Нет, она не запретов боится, подумаешь.
Она просто боится.
Она трусиха. И предательница. От трусости до предательства – один шаг, так пишут во многих книжках.
Она дрожит за свою шкуру. За свою жирную шкуру, добавила мысленно Ивик и заплакала от позора. И сейчас они все поднимутся наверх, а она так и будет тут сидеть. Ей слабо. «Ну что ж ты», скажет добродушно Тен. А Диссе вздёрнет нос, и молча натянет платье, и будет разговаривать до самой школы не с ней, а с Марой, которая тоже не спортсменка, слабенькая, однако же взяла и прыгнула.
Ивик вытерла слёзы. Если увидят, что она тут ревела, – будет совсем уж позорно. Предплечья покрылись гусиной кожей, Ивик окончательно продрогла на ветру. Может, всё-таки попробовать? Посмотрела вниз – полоска воды казалась невероятно далёкой и узкой. Ивик сильнее перехватила перила.
Тяжело вздохнула, потянулась за платьем. Холодно же. И она всё равно не наберётся смелости.
Как, ну как они могут? Почему все они такие бесстрашные, такие решительные, а она…? «Ни труса, ни лжеца не назовёшь ты другом». Её уж точно никто другом не назовёт.
Мост закачался. Ивик поднялась. Господи, на этом мосту и стоять-то страшно! А они идут, весёлые, раскрасневшиеся. Расхватывают одежду. Ивик стояла вся сжавшись, смотрела на ребят.
– Ну что ж ты, – добродушно сказал Тен. Он был высоким, сильным для своих лет, ещё с вирсена тренировался в секции трайна. Отец Тена – гэйн, и сам он хочет стать гэйном, но это уж как получится. Ивик знала, что Диссе немного влюблена в Тена, а больше об этом никто не догадывался.
Платье облепило мокрую фигурку Диссе. Подруга обернулась к Маре, не глядя на Ивик:
– Помоги застегнуть.
Мара зашла ей за спину, занялась пуговицами. Ивик стояла как пришибленная.
– Ой, смотрите! – вскрикнула вдруг Мара. Все обернулись.
На левом берегу, на узкой тропинке, проложенной вдоль густых широколиственных зарослей, маячили двое младшеклашек. И явно наблюдали за компанией.
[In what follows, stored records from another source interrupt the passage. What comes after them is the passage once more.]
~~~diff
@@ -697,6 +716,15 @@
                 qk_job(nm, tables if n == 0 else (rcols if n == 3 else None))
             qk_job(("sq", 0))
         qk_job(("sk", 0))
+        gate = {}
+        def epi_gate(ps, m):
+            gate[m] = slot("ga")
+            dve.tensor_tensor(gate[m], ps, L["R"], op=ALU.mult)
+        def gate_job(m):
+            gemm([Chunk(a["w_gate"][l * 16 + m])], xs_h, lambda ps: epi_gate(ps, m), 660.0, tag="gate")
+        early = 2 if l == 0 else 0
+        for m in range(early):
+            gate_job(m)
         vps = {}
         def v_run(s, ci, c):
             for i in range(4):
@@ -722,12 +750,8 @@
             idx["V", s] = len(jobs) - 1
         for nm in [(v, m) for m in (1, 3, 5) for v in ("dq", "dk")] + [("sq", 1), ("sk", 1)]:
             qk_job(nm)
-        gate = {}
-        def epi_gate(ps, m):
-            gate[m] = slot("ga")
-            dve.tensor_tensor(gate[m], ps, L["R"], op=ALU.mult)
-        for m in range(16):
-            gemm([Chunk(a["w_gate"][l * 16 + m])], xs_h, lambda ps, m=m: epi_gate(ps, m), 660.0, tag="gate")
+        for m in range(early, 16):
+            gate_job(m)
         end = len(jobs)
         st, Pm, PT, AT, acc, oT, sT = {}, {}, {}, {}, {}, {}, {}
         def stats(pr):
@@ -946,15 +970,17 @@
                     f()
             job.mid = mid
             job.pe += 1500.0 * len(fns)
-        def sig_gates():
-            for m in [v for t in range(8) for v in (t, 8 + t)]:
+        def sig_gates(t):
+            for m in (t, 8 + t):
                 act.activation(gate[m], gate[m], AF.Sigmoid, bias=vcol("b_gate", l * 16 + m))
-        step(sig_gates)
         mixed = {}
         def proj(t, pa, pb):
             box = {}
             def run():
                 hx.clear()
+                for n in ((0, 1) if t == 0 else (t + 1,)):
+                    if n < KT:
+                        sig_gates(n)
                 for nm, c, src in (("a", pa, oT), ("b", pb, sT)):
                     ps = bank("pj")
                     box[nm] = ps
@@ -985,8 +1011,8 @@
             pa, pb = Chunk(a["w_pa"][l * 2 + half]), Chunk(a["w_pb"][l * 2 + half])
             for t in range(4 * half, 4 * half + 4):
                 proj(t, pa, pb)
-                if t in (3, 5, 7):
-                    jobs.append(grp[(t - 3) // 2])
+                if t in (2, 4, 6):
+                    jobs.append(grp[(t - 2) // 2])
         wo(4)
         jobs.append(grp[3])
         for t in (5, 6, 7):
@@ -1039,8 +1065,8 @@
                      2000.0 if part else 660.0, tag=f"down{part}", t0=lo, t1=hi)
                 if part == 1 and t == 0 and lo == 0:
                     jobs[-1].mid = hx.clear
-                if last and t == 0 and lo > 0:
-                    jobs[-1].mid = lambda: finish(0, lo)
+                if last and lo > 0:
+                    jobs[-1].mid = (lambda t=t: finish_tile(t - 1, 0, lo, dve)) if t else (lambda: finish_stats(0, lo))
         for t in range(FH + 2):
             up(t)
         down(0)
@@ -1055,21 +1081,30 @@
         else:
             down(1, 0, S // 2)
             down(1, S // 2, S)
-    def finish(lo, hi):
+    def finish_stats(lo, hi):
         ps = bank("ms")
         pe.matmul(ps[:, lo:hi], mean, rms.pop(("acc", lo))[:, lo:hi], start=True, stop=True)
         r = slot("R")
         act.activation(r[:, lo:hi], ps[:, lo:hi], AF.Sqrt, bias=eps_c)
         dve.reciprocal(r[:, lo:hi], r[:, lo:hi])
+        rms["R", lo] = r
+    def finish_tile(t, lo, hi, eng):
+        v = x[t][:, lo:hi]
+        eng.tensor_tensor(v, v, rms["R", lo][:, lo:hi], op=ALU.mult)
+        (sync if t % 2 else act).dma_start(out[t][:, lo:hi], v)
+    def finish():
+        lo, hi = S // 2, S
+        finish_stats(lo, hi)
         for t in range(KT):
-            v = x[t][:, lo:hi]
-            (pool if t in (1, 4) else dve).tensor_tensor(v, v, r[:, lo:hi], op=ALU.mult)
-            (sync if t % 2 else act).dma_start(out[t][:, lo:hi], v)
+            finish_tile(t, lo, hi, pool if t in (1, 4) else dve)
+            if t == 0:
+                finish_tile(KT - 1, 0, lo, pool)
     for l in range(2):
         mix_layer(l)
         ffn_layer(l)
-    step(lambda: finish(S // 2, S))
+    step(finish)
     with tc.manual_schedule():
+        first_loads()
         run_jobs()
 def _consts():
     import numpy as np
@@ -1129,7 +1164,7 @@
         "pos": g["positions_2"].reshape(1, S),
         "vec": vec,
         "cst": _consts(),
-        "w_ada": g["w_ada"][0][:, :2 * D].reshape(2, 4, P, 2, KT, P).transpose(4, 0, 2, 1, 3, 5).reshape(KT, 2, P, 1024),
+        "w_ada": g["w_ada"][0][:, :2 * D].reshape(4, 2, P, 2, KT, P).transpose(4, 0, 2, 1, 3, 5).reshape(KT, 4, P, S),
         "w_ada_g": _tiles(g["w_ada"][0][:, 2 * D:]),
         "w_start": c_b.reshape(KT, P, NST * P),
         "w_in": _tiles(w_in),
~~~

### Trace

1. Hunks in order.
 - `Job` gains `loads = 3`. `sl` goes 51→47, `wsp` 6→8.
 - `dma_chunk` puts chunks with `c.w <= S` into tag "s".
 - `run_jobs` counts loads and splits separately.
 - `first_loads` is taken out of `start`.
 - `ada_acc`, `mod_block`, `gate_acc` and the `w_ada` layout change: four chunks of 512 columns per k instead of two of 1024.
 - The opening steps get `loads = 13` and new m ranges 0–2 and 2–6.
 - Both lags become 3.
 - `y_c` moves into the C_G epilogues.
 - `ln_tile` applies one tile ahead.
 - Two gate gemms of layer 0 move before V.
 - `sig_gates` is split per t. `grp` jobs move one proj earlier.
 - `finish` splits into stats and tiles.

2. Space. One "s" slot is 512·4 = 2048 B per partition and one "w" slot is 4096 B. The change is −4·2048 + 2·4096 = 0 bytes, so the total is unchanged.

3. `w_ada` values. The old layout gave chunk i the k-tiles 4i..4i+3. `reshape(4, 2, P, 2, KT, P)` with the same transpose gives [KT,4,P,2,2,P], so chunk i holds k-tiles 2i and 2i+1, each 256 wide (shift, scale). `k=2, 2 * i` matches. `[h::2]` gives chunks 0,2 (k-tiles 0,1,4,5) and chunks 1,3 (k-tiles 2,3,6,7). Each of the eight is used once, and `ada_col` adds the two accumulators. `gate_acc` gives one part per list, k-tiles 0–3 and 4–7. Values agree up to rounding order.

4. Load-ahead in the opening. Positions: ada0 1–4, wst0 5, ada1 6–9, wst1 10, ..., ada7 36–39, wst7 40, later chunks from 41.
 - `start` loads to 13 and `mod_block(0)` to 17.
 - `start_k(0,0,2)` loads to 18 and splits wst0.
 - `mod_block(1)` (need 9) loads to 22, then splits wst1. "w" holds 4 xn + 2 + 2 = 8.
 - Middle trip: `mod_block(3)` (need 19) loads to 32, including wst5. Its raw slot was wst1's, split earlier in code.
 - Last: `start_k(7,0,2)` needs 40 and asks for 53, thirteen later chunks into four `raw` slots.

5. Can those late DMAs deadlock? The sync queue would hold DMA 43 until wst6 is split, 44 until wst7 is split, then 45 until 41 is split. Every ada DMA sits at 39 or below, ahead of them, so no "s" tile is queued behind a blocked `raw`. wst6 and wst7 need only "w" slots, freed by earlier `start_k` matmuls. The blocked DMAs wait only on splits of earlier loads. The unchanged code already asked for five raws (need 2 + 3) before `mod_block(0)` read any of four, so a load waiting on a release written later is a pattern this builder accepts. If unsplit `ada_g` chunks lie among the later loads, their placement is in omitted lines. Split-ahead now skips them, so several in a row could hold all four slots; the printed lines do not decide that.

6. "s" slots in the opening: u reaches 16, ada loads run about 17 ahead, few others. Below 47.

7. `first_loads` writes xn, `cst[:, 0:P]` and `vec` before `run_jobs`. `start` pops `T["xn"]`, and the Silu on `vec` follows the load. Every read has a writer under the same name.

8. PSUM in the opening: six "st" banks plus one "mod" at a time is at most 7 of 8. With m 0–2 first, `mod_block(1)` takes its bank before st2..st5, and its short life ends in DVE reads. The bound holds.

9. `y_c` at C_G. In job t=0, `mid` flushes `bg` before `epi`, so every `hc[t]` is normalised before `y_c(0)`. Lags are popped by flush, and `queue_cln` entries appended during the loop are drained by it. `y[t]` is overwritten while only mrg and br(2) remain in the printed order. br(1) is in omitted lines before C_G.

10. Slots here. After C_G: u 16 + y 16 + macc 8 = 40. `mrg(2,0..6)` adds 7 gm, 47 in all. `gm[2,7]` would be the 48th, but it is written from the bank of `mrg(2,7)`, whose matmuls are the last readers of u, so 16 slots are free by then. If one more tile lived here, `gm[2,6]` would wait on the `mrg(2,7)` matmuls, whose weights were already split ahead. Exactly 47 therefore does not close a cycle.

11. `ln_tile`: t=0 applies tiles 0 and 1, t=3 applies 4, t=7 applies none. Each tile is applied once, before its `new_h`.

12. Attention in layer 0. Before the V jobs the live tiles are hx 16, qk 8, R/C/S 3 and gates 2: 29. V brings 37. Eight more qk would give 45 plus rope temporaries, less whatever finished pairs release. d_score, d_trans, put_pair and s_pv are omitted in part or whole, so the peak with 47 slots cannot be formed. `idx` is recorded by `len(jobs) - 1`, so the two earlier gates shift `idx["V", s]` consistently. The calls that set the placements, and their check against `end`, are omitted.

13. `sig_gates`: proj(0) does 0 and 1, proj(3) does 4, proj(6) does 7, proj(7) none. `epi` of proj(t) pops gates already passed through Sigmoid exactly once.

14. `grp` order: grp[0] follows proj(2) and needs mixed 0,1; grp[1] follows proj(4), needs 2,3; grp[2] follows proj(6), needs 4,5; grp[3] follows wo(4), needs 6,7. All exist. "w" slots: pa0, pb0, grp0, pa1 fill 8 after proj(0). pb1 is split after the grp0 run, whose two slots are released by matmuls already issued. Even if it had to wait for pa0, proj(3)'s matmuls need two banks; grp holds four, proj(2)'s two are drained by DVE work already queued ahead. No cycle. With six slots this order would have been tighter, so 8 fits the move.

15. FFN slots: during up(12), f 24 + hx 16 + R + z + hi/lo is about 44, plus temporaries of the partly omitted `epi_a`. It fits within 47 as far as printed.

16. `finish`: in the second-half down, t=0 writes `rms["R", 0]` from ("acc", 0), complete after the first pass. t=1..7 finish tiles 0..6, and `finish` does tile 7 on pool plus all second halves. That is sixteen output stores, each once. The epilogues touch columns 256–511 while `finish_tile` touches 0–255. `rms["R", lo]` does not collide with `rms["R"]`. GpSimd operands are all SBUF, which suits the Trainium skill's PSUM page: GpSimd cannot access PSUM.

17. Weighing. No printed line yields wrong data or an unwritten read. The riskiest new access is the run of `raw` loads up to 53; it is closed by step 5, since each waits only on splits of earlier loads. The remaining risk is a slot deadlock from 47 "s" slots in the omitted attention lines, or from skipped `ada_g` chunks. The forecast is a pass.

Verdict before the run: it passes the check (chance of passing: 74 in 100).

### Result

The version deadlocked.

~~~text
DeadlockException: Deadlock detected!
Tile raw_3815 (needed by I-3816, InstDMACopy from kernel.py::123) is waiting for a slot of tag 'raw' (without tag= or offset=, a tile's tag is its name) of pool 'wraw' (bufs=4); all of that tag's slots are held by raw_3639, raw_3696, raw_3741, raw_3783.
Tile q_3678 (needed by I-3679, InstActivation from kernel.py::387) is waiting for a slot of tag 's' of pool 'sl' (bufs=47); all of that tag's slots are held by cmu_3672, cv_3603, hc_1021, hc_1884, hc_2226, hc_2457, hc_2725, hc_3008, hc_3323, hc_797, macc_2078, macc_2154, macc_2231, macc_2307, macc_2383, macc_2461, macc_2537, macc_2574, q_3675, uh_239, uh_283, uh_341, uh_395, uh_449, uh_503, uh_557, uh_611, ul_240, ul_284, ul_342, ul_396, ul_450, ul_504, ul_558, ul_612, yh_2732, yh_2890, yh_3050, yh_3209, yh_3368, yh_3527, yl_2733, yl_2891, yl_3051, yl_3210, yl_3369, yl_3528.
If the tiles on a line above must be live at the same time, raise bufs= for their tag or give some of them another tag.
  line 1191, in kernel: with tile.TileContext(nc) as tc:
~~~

– Сволочи! – Тен рванулся в их сторону, сильно качнув мост. Соглядатаи мгновенно нырнули в тёмно-зелёные дебри.
– Не беги, – крикнула Диссе, – бесполезно! Засекли.
Тен остановился.
– Наябедничают теперь, – растерянно сказал Шагин. Диссе дёрнула плечиком:
– Ну и ладно.
«Ни труса, ни лжеца не назовёшь ты другом», бились слова песенки в голове. Песенку эту гэйн сочинял. Гэйны – они знают, что такое дружба. Ивик осторожно пробиралась по мосту, цепляясь за перила. Диссе шагала по самой середине, и не думая придерживаться руками. Шла будто танцуя. Она была очень спортивная, Диссе, ещё в вирсене начала заниматься акробатической гимнастикой. А сейчас уже сдала на первый разряд и стала, ни больше ни меньше, юной чемпионкой Шим-Варта. И двигалась так, будто вот-вот закружится в вальсе или выполнит сальто.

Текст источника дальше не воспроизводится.